▸ TASK OBJECTIVE
Whenever a line below holds the word "asarray", copy that line.

▸ DATASET ENTRIES

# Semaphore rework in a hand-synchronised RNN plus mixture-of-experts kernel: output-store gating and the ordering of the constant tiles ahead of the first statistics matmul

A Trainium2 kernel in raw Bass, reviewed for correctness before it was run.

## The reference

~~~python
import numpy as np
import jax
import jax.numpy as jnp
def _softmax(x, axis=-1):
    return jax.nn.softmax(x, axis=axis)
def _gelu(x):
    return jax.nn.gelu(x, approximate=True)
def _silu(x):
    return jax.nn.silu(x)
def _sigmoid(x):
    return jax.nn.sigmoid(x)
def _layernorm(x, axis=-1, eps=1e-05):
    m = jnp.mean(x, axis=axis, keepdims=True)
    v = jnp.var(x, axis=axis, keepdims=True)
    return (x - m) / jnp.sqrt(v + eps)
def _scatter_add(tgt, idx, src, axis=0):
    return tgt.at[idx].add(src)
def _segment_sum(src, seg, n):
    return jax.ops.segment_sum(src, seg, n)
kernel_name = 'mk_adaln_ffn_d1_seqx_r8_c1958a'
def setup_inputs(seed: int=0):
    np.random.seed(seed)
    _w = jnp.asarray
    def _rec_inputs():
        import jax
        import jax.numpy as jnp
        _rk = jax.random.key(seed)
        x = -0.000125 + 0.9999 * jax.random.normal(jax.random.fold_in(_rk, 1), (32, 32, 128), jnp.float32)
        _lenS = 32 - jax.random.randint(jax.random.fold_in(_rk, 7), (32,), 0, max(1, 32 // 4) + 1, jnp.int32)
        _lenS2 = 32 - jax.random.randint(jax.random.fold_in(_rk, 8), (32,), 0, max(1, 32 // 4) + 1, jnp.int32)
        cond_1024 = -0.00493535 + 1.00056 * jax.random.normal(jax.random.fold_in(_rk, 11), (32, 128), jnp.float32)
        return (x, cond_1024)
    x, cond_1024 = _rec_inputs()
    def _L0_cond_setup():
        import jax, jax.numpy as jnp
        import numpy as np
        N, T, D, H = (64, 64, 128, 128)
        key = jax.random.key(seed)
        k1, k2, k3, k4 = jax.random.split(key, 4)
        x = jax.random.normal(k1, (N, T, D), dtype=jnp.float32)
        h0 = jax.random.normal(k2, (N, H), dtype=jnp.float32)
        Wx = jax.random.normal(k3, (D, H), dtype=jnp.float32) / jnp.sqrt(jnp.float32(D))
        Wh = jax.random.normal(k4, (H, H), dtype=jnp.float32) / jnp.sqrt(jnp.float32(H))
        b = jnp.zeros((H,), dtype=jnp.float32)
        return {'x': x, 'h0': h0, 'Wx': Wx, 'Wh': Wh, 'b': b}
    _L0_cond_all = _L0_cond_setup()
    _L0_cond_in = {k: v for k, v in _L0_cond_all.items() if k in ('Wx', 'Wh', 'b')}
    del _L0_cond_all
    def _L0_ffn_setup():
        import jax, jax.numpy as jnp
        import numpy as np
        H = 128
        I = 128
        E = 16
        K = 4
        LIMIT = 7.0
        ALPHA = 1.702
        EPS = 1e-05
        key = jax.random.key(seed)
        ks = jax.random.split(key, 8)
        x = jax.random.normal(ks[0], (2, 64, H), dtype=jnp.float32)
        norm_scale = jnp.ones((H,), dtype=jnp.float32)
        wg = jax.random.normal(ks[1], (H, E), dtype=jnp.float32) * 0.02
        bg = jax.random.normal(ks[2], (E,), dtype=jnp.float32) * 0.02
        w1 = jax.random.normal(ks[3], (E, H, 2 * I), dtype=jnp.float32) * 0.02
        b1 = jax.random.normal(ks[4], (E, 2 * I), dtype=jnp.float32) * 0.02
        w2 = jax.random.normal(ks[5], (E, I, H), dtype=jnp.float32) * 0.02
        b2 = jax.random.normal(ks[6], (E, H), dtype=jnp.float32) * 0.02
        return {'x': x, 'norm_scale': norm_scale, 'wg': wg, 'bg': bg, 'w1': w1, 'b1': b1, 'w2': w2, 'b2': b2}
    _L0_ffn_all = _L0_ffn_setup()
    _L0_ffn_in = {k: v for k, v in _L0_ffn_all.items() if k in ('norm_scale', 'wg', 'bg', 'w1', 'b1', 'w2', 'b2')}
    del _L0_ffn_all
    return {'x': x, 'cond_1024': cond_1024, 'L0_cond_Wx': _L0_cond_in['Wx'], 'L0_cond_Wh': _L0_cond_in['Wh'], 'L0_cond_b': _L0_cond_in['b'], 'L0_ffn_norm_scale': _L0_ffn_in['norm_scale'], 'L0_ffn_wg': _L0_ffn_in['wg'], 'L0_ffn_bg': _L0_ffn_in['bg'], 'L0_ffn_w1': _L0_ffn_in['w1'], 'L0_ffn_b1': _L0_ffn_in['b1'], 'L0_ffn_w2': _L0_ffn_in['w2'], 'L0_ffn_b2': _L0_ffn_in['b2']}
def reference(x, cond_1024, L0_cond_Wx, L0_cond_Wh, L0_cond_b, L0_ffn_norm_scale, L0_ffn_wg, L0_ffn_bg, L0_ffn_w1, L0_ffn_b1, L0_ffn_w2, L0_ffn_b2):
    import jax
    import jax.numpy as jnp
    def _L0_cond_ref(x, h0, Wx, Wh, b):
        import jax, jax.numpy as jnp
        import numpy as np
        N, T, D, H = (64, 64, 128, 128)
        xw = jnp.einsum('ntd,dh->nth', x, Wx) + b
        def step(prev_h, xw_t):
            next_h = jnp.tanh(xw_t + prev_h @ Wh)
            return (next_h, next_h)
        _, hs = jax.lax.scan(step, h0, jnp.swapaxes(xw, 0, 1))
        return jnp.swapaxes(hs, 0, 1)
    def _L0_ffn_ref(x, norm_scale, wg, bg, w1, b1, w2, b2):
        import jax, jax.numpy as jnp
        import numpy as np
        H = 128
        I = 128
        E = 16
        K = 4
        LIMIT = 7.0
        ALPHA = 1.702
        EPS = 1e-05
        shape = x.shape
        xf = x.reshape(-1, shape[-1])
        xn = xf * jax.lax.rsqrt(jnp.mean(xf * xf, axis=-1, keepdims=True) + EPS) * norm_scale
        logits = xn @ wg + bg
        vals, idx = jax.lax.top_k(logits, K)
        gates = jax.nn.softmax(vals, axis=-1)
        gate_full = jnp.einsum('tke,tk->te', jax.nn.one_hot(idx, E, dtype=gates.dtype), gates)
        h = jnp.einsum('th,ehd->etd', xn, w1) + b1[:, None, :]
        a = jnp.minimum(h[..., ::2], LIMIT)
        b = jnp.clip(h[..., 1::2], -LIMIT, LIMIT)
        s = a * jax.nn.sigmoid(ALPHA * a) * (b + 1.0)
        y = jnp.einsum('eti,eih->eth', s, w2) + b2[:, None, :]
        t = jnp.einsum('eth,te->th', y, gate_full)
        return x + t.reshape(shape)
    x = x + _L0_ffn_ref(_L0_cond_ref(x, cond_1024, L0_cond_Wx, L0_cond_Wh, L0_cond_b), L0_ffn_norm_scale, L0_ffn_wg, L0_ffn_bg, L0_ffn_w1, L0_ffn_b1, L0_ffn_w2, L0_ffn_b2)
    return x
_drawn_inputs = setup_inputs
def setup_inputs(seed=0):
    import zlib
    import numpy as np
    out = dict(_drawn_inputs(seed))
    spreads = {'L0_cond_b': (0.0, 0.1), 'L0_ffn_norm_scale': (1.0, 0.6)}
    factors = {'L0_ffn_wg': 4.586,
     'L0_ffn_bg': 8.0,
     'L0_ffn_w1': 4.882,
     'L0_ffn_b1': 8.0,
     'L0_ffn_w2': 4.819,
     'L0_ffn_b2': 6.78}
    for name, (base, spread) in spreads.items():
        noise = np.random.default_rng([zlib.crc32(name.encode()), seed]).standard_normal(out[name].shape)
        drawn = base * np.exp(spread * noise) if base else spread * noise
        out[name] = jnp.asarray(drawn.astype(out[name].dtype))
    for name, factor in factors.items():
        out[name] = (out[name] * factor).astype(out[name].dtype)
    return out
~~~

▸ SOLUTION TO THIS TASK
    _w = jnp.asarray
        out[name] = jnp.asarray(drawn.astype(out[name].dtype))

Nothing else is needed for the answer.